══ Records provided

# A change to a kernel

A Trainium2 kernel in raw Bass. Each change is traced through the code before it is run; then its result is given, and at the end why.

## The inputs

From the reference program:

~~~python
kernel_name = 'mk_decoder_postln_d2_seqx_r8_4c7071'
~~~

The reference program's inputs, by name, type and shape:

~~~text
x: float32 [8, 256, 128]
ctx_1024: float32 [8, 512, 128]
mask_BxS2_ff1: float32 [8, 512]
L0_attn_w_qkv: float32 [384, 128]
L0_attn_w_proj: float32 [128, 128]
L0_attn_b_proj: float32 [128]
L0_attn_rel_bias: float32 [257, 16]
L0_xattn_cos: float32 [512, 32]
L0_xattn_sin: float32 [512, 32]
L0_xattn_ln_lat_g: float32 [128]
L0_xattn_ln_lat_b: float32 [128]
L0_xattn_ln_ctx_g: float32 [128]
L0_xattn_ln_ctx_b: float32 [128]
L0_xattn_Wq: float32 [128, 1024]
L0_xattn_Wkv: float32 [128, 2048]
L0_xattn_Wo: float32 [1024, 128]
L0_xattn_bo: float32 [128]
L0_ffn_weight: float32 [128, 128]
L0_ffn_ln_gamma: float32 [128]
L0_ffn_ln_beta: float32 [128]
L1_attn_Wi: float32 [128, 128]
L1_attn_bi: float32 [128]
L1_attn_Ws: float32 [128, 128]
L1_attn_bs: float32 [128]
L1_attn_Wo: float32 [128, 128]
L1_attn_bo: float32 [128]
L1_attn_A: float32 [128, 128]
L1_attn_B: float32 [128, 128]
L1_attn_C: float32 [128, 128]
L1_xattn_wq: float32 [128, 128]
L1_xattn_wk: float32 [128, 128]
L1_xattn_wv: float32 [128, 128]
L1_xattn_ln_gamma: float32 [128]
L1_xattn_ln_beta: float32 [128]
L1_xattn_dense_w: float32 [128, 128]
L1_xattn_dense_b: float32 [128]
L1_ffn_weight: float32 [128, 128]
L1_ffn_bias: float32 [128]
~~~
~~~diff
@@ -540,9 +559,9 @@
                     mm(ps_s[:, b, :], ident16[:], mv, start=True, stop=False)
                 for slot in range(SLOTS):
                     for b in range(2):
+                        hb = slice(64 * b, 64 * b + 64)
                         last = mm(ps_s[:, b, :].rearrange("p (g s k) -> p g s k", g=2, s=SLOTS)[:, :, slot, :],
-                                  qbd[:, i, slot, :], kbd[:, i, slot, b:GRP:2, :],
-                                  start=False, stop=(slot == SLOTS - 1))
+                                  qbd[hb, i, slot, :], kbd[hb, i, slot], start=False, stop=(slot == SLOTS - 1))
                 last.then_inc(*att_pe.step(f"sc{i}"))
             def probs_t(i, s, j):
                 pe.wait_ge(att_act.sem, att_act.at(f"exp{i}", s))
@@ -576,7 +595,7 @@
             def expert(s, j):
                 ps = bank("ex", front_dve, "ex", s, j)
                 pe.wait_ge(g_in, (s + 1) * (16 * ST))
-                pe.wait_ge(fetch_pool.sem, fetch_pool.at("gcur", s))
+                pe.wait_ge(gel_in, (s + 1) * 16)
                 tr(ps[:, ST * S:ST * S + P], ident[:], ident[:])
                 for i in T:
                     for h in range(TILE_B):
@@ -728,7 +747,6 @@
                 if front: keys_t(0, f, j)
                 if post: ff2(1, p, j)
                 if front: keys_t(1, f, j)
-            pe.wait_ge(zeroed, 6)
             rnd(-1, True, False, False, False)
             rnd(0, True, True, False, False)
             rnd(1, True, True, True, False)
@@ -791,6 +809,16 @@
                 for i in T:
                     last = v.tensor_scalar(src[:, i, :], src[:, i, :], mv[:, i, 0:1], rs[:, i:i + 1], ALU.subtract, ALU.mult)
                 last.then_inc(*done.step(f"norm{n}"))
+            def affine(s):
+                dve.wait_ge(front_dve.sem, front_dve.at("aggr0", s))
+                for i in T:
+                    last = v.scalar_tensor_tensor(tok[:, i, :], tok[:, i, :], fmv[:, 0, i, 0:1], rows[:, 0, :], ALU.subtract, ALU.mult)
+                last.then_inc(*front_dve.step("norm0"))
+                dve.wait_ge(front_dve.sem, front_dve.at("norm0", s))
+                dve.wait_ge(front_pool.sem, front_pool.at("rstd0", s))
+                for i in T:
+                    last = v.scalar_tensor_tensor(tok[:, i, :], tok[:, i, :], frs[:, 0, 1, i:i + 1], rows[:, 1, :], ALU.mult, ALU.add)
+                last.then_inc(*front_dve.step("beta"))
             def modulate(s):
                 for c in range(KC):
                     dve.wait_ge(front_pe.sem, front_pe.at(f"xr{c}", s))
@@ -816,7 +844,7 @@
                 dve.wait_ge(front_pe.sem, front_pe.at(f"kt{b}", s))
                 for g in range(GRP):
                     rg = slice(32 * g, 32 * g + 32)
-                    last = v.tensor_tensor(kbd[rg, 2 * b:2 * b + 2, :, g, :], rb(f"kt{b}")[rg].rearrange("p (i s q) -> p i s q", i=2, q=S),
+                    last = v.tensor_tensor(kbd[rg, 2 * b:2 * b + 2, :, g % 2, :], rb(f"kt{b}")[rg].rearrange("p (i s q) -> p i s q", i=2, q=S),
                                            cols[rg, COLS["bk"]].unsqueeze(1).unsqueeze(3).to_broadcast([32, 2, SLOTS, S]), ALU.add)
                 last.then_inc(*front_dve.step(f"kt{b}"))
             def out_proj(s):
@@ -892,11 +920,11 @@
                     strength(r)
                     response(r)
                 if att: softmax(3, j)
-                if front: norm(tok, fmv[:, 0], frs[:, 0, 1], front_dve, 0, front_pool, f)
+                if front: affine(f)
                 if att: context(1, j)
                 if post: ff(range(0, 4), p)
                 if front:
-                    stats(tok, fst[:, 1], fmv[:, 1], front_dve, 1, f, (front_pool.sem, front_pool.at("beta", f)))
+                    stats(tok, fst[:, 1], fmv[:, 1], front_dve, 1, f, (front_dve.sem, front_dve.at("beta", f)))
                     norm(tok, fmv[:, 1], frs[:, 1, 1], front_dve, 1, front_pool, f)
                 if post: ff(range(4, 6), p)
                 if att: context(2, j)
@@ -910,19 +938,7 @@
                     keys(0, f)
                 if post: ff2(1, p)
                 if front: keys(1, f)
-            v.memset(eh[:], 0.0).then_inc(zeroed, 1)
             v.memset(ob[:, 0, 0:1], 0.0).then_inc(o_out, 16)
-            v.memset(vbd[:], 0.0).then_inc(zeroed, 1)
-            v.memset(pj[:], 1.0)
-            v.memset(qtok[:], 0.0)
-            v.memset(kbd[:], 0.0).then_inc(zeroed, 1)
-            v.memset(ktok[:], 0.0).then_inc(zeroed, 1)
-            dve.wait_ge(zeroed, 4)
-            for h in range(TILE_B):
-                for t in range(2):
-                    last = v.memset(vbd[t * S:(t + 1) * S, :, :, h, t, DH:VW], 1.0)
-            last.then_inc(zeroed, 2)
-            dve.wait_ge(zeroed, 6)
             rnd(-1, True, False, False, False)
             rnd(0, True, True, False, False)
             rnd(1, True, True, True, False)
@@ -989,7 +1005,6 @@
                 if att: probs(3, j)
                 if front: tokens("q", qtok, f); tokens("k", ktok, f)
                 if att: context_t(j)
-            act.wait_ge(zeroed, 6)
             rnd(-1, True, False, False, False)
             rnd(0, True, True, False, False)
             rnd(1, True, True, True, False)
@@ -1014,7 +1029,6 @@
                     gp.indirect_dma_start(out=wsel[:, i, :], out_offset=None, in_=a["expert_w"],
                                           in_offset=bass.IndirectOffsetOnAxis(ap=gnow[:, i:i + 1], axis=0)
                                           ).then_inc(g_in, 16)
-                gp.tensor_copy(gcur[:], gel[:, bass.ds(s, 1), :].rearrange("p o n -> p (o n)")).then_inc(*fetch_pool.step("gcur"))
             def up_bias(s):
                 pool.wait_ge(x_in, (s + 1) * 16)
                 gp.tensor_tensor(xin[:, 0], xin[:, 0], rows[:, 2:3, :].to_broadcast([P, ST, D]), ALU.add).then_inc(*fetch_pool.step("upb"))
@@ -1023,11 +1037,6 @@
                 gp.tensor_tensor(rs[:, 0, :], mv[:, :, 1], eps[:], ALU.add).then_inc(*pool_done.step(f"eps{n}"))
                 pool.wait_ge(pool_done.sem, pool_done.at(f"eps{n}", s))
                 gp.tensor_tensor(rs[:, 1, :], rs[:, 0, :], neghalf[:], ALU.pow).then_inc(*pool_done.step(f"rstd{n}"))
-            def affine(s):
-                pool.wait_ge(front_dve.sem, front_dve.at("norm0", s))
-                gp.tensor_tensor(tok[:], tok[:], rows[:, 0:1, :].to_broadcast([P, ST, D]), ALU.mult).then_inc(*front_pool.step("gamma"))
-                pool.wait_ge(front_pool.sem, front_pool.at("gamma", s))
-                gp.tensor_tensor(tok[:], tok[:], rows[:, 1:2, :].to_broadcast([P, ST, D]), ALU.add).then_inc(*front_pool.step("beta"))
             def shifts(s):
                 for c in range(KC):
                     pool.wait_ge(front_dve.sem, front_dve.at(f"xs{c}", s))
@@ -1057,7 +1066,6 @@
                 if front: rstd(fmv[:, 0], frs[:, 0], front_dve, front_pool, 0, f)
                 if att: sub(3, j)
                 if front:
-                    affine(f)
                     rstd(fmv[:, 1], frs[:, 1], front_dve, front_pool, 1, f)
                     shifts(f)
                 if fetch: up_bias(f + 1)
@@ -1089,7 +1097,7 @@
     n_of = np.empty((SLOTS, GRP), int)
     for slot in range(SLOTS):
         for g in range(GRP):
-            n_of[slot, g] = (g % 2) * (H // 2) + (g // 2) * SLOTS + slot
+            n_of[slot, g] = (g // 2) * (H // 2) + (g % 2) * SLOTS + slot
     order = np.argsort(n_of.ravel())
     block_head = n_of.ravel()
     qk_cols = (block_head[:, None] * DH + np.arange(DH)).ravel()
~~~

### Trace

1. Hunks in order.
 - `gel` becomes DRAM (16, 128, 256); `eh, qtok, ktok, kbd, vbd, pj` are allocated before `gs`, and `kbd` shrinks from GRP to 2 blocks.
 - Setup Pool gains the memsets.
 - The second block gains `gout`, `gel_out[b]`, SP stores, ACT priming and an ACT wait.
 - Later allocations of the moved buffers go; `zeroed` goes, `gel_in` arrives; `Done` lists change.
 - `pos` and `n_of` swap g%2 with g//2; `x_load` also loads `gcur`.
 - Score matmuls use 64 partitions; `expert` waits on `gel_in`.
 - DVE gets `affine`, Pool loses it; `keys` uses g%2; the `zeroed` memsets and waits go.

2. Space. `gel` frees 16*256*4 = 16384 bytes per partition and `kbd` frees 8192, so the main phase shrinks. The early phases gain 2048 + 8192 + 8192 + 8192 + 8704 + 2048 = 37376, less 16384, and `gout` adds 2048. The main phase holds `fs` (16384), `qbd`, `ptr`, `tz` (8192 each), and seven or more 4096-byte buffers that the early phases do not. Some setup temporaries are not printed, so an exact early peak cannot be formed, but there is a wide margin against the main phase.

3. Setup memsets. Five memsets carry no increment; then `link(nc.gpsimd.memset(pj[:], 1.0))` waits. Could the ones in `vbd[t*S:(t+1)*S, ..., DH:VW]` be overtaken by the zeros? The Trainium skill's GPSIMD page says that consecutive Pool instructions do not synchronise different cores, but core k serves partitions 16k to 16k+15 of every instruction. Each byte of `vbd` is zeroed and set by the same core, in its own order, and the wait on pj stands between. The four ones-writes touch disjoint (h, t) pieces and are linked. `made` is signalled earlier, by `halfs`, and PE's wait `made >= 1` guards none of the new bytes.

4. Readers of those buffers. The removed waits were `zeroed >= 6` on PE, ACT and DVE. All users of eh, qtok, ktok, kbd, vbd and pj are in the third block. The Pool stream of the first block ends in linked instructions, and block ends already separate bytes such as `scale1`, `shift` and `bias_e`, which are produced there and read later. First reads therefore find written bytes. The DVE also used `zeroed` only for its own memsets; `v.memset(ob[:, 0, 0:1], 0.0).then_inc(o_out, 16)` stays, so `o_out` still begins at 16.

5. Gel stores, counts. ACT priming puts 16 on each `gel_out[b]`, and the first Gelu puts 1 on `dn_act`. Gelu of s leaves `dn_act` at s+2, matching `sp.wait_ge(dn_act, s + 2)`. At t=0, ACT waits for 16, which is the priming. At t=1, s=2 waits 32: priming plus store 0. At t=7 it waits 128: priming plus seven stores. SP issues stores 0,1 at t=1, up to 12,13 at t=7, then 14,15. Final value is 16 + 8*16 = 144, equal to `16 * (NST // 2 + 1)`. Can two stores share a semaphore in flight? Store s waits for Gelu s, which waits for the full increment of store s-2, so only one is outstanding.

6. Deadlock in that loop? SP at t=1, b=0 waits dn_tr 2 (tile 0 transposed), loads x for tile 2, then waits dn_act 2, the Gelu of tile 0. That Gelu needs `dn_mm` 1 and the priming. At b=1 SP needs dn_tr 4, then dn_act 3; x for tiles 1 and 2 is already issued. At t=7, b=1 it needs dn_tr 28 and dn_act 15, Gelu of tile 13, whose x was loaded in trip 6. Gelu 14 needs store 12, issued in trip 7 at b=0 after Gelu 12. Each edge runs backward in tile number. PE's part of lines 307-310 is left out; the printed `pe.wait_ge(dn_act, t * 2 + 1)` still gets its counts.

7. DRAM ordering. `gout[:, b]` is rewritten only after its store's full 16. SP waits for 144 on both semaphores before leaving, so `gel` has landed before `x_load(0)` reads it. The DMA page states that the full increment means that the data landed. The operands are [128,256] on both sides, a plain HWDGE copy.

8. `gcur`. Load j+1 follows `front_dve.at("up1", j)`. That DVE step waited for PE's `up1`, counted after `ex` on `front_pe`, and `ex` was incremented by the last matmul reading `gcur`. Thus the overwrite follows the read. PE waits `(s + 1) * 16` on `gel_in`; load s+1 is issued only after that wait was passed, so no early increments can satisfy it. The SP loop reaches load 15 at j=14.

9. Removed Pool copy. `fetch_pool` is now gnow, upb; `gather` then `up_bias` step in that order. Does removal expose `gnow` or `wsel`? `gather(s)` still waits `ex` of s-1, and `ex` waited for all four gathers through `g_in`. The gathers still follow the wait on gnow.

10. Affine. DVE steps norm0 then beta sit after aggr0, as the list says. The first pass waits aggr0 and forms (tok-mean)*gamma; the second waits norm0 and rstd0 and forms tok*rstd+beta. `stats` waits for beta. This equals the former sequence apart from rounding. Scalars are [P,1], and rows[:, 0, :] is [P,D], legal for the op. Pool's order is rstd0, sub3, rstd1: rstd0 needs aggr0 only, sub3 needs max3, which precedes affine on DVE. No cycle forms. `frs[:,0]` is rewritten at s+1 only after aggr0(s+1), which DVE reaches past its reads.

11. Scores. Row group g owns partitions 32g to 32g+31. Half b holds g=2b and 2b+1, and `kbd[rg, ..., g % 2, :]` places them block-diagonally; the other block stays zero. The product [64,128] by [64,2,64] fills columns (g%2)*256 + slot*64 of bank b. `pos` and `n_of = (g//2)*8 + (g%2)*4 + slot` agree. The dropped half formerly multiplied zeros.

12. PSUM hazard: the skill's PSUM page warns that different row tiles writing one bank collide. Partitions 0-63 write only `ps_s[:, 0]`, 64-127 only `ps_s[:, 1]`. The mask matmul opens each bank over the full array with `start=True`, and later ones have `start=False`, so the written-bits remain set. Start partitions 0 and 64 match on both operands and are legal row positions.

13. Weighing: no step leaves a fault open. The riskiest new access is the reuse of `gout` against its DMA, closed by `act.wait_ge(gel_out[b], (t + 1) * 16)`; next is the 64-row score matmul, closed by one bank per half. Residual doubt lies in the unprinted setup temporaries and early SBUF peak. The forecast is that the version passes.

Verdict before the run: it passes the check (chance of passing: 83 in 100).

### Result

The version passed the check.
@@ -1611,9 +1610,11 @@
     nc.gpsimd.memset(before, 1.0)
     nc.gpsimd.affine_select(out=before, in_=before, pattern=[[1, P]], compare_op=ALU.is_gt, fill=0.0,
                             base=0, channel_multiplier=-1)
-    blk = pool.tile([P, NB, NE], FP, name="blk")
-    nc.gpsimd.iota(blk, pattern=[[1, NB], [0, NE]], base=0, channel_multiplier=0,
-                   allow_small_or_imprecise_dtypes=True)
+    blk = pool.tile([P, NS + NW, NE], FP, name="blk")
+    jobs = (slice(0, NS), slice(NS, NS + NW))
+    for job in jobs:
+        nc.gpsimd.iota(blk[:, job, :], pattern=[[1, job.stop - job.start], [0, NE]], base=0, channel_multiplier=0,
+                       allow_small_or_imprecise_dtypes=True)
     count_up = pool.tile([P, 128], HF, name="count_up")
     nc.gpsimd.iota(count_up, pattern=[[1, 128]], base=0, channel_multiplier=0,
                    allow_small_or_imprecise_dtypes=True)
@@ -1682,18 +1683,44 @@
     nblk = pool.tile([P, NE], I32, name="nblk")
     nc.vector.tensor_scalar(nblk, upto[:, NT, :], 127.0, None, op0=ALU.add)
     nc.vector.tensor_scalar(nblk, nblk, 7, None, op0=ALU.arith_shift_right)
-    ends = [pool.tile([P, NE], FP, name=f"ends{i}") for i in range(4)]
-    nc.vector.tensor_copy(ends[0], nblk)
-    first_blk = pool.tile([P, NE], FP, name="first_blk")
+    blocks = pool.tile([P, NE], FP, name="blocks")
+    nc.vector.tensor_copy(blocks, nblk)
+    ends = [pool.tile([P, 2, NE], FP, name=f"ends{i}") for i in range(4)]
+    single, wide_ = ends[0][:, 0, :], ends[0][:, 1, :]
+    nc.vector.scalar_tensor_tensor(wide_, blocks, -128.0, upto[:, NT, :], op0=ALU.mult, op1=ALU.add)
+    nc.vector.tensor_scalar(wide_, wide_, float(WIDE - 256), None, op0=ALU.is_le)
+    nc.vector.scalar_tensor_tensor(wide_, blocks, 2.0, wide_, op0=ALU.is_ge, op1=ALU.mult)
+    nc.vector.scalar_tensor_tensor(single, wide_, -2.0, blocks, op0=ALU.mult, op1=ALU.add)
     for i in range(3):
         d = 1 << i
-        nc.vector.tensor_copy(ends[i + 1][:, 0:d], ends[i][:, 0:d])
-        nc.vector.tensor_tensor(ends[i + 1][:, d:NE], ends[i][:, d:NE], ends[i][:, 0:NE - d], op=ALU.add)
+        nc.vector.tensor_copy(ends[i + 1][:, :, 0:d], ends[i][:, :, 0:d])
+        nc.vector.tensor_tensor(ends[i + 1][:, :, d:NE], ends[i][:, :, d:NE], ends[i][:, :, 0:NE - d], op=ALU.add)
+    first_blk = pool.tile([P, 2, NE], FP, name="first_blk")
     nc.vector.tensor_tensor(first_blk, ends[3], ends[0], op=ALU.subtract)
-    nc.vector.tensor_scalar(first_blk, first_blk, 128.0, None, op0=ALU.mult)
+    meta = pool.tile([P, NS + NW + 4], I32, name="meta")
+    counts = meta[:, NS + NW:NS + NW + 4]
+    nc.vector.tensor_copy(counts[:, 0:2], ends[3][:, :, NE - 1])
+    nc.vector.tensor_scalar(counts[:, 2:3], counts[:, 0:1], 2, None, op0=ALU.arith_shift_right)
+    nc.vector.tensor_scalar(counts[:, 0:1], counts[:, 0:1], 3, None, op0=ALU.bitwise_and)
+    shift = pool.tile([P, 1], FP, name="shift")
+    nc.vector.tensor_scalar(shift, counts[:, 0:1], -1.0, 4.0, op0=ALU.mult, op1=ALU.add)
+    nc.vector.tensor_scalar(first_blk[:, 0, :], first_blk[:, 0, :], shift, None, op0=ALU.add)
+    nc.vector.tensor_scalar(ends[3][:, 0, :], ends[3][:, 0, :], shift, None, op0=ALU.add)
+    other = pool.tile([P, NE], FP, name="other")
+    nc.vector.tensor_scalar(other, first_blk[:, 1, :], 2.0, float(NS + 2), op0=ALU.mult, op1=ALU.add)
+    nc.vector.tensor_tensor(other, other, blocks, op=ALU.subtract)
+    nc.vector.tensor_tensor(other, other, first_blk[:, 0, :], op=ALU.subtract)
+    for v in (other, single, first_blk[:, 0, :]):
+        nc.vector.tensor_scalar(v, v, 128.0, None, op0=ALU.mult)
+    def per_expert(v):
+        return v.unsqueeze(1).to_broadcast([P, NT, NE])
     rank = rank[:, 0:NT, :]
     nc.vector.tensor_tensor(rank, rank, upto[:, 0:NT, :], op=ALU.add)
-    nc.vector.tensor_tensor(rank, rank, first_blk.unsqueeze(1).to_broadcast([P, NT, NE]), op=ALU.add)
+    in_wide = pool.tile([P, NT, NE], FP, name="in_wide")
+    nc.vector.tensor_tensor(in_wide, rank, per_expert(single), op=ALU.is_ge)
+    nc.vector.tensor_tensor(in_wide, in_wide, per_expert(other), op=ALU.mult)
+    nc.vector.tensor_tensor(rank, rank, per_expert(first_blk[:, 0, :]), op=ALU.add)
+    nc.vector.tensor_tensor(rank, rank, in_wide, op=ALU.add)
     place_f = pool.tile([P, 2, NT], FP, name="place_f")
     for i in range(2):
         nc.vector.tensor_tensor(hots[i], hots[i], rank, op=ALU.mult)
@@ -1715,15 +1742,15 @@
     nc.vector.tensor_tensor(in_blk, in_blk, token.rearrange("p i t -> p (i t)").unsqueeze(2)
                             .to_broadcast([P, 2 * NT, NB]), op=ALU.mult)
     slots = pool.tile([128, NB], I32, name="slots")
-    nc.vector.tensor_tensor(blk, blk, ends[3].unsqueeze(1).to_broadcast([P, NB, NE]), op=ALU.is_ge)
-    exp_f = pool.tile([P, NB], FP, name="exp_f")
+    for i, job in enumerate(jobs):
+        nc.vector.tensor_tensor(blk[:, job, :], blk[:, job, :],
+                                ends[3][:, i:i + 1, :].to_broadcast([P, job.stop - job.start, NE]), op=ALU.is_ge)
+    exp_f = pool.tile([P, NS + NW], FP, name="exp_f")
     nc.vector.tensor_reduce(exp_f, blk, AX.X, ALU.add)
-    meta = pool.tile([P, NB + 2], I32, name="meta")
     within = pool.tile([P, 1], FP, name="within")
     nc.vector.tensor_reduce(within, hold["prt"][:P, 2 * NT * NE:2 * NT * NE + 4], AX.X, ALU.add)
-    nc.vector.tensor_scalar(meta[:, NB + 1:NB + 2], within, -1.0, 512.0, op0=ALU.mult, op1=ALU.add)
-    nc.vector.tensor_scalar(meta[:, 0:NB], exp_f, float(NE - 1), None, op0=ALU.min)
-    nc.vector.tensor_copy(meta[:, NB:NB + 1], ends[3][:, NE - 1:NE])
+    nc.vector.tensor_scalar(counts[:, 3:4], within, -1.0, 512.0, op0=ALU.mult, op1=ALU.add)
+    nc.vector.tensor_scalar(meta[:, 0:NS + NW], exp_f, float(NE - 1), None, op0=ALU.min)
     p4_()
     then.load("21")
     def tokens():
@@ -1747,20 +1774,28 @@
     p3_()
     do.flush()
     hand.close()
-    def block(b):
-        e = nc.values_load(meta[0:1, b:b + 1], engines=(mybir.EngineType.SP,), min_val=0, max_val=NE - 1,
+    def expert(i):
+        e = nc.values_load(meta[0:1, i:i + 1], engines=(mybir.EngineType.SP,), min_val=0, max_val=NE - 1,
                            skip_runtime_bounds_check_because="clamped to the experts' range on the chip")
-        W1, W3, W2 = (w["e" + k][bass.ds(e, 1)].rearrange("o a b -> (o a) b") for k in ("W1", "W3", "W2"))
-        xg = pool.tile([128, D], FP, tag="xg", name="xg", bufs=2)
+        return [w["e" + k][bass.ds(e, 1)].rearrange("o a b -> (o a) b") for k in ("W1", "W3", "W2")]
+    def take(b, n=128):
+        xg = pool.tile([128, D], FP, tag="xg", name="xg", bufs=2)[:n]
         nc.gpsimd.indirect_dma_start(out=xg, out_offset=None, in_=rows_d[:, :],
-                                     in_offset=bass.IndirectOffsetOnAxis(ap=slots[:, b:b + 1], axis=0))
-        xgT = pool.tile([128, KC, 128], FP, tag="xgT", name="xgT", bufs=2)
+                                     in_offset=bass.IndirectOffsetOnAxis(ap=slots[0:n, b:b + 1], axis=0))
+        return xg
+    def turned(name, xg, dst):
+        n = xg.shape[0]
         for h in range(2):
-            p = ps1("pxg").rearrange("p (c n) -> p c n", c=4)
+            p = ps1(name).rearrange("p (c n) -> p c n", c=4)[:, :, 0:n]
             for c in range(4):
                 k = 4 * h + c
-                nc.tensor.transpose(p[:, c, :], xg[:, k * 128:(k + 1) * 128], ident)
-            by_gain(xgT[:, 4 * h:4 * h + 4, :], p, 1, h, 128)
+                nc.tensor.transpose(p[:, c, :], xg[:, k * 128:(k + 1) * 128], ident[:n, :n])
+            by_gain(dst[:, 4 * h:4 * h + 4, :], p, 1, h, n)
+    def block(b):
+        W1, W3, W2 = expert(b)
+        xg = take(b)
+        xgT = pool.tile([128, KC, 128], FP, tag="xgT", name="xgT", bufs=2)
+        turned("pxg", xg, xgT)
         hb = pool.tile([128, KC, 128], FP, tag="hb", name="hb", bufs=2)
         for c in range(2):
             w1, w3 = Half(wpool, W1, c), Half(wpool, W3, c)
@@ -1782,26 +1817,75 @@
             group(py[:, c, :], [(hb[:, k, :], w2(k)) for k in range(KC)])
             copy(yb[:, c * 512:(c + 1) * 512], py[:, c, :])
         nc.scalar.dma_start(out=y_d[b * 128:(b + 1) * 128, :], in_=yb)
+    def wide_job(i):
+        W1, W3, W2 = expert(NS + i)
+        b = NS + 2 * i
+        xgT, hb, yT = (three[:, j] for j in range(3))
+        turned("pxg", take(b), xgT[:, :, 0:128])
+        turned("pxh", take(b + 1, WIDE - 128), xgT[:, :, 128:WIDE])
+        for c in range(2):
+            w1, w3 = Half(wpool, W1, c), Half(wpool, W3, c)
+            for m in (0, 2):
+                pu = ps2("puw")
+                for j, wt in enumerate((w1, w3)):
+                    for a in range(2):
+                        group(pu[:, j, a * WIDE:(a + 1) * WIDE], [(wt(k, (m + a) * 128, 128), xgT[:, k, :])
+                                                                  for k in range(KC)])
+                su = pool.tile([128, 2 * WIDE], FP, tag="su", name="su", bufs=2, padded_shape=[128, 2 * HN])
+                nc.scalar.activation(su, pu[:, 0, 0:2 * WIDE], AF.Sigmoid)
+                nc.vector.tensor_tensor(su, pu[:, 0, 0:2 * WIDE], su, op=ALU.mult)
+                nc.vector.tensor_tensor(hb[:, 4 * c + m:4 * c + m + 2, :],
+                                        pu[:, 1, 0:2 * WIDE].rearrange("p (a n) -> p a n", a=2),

════

→ Work instruction:
Reproduce, exactly as they stand in the data above, the lines from the one that holds "swap g%2 with" to the one that holds "the main phase.", inclusive.

→ Answer box:
 - `pos` and `n_of` swap g%2 with g//2; `x_load` also loads `gcur`.
 - Score matmuls use 64 partitions; `expert` waits on `gel_in`.
 - DVE gets `affine`, Pool loses it; `keys` uses g%2; the `zeroed` memsets and waits go.

2. Space. `gel` frees 16*256*4 = 16384 bytes per partition and `kbd` frees 8192, so the main phase shrinks. The early phases gain 2048 + 8192 + 8192 + 8192 + 8704 + 2048 = 37376, less 16384, and `gout` adds 2048. The main phase holds `fs` (16384), `qbd`, `ptr`, `tz` (8192 each), and seven or more 4096-byte buffers that the early phases do not. Some setup temporaries are not printed, so an exact early peak cannot be formed, but there is a wide margin against the main phase.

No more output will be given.